Step 9: Re-training and drive to quality
After creating our new labeling functions, we used AutoML with DistilBERT to train a model using the data. We tested the performance on the manually-labeled validation set, and achieved an F1-score was 87% for the drug class and 71% for the adverse effect class—much higher than the initial rounds.

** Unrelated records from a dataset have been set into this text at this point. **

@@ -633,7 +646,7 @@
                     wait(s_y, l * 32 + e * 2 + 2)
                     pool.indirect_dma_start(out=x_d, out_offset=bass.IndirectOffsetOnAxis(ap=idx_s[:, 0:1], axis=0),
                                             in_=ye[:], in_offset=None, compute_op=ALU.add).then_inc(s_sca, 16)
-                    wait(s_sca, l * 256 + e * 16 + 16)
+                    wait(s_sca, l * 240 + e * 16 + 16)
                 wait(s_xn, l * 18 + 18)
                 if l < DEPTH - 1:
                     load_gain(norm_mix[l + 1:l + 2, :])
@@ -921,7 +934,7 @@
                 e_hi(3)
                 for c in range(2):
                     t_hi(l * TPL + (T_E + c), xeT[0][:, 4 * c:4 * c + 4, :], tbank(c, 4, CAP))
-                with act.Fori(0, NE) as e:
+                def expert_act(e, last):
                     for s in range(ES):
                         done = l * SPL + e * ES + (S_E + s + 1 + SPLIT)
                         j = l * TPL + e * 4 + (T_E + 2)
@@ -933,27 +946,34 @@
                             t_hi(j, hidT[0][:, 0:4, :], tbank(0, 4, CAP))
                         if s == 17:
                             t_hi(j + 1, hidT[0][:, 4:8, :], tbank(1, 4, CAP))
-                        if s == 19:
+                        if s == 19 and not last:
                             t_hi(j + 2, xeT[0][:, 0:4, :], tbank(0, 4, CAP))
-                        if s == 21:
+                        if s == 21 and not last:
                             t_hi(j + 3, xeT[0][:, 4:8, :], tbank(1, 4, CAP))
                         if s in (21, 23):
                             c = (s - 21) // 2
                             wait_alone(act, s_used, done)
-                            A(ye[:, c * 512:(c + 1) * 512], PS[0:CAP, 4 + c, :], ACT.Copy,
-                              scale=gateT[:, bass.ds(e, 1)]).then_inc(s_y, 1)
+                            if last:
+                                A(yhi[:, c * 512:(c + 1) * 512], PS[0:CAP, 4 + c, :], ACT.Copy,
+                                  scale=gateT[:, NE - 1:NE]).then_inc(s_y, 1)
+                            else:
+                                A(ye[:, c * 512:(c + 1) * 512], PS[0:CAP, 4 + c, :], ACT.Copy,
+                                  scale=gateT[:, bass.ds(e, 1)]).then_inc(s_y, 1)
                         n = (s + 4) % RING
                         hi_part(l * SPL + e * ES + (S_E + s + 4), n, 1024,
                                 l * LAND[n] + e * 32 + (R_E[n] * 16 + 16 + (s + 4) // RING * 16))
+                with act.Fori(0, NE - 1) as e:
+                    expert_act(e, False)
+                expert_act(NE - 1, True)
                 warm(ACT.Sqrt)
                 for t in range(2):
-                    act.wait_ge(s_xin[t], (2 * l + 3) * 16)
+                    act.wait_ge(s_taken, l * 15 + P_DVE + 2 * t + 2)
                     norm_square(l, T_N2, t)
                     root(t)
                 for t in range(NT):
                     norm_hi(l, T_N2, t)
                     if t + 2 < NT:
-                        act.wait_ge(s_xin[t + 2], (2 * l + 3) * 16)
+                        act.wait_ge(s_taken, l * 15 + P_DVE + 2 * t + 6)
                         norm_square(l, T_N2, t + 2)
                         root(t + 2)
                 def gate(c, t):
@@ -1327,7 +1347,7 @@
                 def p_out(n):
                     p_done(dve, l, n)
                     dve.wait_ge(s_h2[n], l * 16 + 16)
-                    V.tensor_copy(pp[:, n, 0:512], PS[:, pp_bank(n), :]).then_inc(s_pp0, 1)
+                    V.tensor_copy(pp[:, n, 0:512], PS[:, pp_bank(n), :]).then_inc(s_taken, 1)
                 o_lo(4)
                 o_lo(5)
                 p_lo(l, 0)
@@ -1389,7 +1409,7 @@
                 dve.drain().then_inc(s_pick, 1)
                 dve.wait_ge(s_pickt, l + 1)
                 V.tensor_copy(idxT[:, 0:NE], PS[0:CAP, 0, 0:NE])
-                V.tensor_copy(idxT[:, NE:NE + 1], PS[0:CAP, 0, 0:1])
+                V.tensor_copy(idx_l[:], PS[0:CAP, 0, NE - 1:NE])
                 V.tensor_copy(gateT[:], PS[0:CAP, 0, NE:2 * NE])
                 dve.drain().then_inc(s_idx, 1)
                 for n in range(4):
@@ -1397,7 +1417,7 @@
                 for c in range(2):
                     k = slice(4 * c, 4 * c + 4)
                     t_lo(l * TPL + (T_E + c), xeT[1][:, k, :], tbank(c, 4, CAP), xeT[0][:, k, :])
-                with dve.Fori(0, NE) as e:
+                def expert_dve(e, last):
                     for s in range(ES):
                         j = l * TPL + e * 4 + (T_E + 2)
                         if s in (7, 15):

Comparison to manual labeling
To verify our achievements, another team performed this project without Snorkel Flow, asking subject matter experts to label the entire data set manually. Data scientists then trained a model on the manually labeled dataset and calculated its performance—which was 0.33 F1 on the class drug and 0.58 F1 on the class ADE. One important note here is that without Snorkel Flow, the data scientist and subject matter experts never realized there were inconsistencies or missing ground truth in their labeled documents.
The manual approach took about two weeks. Labeling with Snorkel took two hours, and that clear advantage scales with larger data sets.
This proof-of-concept used 1,600 unlabeled records. A real-world application that needed 100 times as much data would require subject matter experts to spend 200 weeks labeling. With Snorkel that time would still remain at 2 hours.
In addition, our rapid iterative loop and guided error analysis allow users to achieve high-performance models much faster.
In this project, we used Snorkel Flow’s data-centric approach to build a named entity recognition model to identify drugs and adverse drug effects with high F1-scores. Without Snorkel Flow, getting access to a properly-labeled dataset for this task could be challenging or impossible. Instead, the platform allowed us to label data 40 times faster than manually labeling, and then quickly get to a high-quality DistillBERT model.
This model, enabled by this rapidly-labeled dataset, could enable the ability to analyze drugs and their adverse events at a large scale. Understanding this relationship could help healthcare providers to consider all potential side effects when they choose medications for their patients.
Also, by being able to build projects much faster and with lower costs, not only can healthcare providers shift their attention to more important tasks rather than manual labeling, but also leverage the high-performing models to make more informed decisions.